The Tamedia Image Conciege project has two important and complementary objectives:
- Operationalization of Tamedia’s photo archives. So far images are stored with heterogeneous and non-interconnected management tools.
- Evaluating the various existing tools which allow to search for content with efficiency, speed and comfort in Tamedia’s photo archives. It should be noted that the archived photos, property of Tamedia, have often been incompletely documented when they were integrated into the archive database.
Several outcomes are expected from this project:
- Mobilizing and using a very important visual archive heritage (more than 4.6 million photos in the archives of the various Tamedia titles).
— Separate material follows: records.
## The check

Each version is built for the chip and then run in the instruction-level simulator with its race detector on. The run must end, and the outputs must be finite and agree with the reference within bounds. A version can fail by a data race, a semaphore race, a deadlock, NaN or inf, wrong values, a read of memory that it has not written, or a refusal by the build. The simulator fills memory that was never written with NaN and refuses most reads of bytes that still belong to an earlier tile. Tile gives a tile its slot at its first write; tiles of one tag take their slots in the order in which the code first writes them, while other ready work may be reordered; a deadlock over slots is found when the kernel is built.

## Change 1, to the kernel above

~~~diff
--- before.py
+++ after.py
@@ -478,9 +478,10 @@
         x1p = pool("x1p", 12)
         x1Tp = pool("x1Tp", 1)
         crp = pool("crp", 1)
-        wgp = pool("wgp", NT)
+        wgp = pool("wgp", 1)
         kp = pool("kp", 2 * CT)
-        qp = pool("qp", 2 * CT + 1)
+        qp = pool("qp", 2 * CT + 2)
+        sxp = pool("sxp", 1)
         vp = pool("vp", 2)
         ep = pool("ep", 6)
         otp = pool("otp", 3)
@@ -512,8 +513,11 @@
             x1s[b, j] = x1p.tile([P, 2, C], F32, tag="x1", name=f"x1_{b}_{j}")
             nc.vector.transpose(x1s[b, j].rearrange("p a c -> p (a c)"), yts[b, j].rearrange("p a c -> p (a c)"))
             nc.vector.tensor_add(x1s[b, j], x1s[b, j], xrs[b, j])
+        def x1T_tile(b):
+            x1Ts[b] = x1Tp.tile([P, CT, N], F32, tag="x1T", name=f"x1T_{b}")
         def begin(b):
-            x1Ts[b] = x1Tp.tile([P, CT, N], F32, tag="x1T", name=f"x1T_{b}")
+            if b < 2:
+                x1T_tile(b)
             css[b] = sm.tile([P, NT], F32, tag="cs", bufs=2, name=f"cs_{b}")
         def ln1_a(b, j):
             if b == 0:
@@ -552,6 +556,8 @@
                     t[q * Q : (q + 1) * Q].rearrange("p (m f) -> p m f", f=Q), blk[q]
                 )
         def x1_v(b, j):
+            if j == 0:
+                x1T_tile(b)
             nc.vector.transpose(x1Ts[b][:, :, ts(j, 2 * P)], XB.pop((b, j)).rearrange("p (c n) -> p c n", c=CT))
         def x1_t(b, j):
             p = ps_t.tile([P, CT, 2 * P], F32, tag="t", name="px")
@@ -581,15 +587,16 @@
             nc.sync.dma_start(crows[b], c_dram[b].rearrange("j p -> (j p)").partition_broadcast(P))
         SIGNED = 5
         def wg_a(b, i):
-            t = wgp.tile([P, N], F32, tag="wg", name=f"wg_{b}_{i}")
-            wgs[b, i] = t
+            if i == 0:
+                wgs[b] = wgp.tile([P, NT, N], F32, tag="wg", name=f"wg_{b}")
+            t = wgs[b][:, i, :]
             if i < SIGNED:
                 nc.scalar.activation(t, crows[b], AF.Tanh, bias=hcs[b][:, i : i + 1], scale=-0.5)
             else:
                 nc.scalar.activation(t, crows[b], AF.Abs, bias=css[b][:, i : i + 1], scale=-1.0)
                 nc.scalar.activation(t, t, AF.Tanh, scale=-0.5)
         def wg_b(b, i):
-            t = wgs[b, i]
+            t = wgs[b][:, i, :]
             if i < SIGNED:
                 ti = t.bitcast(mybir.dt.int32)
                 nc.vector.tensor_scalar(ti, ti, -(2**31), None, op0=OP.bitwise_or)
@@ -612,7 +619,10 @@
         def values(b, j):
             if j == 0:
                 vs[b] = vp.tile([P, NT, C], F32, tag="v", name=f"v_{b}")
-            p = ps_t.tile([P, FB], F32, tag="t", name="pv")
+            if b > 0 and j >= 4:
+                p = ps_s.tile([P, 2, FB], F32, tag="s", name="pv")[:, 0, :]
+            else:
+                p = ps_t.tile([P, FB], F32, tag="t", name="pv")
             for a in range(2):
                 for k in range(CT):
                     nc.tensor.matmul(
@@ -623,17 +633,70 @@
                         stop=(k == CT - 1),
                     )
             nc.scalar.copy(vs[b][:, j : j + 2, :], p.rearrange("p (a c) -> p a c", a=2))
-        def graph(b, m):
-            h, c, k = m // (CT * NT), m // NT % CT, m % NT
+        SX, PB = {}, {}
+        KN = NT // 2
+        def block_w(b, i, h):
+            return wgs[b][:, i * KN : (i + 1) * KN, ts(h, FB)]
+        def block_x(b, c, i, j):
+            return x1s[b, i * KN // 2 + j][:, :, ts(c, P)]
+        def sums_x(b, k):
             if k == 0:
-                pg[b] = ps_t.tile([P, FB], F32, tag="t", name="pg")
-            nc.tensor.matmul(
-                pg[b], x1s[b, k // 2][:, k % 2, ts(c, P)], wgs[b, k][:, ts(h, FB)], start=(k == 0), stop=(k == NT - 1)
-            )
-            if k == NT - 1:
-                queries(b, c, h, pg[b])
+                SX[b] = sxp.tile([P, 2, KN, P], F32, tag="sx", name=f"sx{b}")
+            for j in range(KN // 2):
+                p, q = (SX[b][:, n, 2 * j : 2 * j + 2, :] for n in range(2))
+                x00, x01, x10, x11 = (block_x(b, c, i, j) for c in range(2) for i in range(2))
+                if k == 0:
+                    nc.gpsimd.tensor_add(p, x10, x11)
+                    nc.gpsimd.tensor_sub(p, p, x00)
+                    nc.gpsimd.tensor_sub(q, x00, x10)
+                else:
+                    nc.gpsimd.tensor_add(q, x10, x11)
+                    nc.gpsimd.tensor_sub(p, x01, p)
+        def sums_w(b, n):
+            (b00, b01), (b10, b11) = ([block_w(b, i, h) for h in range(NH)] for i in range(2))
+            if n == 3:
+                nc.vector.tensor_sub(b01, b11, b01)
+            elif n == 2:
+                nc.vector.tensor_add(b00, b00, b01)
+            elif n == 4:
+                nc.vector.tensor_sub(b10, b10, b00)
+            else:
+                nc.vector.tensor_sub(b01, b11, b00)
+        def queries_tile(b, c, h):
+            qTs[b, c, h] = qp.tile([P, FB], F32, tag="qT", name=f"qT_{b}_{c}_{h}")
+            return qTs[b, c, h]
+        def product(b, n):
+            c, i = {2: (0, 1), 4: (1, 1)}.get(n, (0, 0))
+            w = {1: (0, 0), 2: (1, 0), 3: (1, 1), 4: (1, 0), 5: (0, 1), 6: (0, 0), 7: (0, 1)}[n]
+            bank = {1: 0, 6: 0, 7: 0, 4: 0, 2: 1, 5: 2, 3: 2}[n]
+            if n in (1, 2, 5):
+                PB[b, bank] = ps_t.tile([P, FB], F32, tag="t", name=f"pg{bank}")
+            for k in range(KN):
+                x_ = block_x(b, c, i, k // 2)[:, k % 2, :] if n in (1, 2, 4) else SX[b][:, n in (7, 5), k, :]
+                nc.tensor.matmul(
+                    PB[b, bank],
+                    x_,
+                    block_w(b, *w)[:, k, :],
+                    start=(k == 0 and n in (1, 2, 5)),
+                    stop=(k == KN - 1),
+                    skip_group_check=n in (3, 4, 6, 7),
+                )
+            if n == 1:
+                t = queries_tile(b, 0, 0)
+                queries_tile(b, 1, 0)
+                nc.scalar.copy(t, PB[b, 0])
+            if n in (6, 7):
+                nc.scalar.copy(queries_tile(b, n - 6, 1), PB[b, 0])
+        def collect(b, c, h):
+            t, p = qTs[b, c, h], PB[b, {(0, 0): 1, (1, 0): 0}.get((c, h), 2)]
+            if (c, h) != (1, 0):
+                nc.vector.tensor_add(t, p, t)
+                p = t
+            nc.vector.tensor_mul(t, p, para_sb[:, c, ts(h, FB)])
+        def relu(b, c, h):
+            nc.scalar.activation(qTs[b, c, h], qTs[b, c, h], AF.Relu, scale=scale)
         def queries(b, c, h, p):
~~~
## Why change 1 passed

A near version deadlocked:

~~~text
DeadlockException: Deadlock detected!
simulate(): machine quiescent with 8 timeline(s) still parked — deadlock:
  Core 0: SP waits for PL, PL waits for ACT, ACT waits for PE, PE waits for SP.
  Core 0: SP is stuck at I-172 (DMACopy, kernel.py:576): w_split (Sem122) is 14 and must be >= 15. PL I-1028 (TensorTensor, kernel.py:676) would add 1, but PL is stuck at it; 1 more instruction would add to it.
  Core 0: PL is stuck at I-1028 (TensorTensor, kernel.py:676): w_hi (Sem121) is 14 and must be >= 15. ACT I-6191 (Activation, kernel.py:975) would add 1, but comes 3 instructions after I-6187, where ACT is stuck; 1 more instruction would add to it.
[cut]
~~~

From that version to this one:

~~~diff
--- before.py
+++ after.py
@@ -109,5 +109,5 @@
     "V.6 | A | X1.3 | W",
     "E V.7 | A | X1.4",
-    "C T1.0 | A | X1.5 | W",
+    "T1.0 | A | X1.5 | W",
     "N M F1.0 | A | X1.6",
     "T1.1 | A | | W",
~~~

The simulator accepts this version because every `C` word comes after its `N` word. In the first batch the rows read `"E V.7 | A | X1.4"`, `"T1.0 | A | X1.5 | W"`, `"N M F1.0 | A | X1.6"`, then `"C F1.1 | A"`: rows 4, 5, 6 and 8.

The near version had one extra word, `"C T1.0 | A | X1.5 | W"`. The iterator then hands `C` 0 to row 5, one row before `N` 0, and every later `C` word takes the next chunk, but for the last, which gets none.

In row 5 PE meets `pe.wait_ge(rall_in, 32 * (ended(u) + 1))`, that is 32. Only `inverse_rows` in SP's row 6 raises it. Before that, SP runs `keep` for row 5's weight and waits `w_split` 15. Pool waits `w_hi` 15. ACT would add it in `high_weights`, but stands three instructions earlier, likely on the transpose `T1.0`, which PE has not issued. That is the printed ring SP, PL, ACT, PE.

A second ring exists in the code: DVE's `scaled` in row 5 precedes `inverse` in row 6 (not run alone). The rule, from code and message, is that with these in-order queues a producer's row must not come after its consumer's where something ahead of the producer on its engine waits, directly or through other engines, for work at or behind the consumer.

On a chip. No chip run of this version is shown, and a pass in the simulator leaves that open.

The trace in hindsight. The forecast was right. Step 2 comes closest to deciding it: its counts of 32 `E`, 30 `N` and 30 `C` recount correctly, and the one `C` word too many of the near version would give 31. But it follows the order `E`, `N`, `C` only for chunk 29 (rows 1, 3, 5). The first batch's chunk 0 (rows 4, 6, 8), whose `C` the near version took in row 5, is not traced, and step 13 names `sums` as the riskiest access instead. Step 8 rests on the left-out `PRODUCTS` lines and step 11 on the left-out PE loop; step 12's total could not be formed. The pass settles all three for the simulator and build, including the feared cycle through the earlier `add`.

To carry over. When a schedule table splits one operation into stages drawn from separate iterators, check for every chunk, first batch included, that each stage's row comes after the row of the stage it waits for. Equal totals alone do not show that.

- Enriching the visual content of the editorial production on current events with references to past editorial and visual coverage.
- Reducing the use and costs associated with individual purchases from specialized photo databases, such as Keystone.
Four algorithms based on deep-learning models have been developped to enhance the retrieval of images from the Tamedia’s photo archive.
The main motivations were that many images do not have metadata attached, or metadata could be written in multiple languages (French, German or English). As the image search is based on text query, photo editors or journalists from Tamedia are thus not able to retrieve images without metadata or with a metadata in a language different from the query.
The proposed solution was to enable visual search, which means that the search is done at pixel-level instead of metadata-level. The following models have been developed during this project:
- Search by image — Image-to-image retrieval based on image feature vector similarity.
- Search by face — Face-to-image retrieval using face recognition model.
- Search by article — Multi-lingual and multi-modal text-to-image retrieval based on transformer networks.
- Search by key-phrases — Multi-lingual keyphrase-to-image retrieval using aligned word embeddings techniques.
A demonstrator of the search by article is available here.
The operationalization of those four models has been done in 2020 based on the pilot application made by LSIR lab.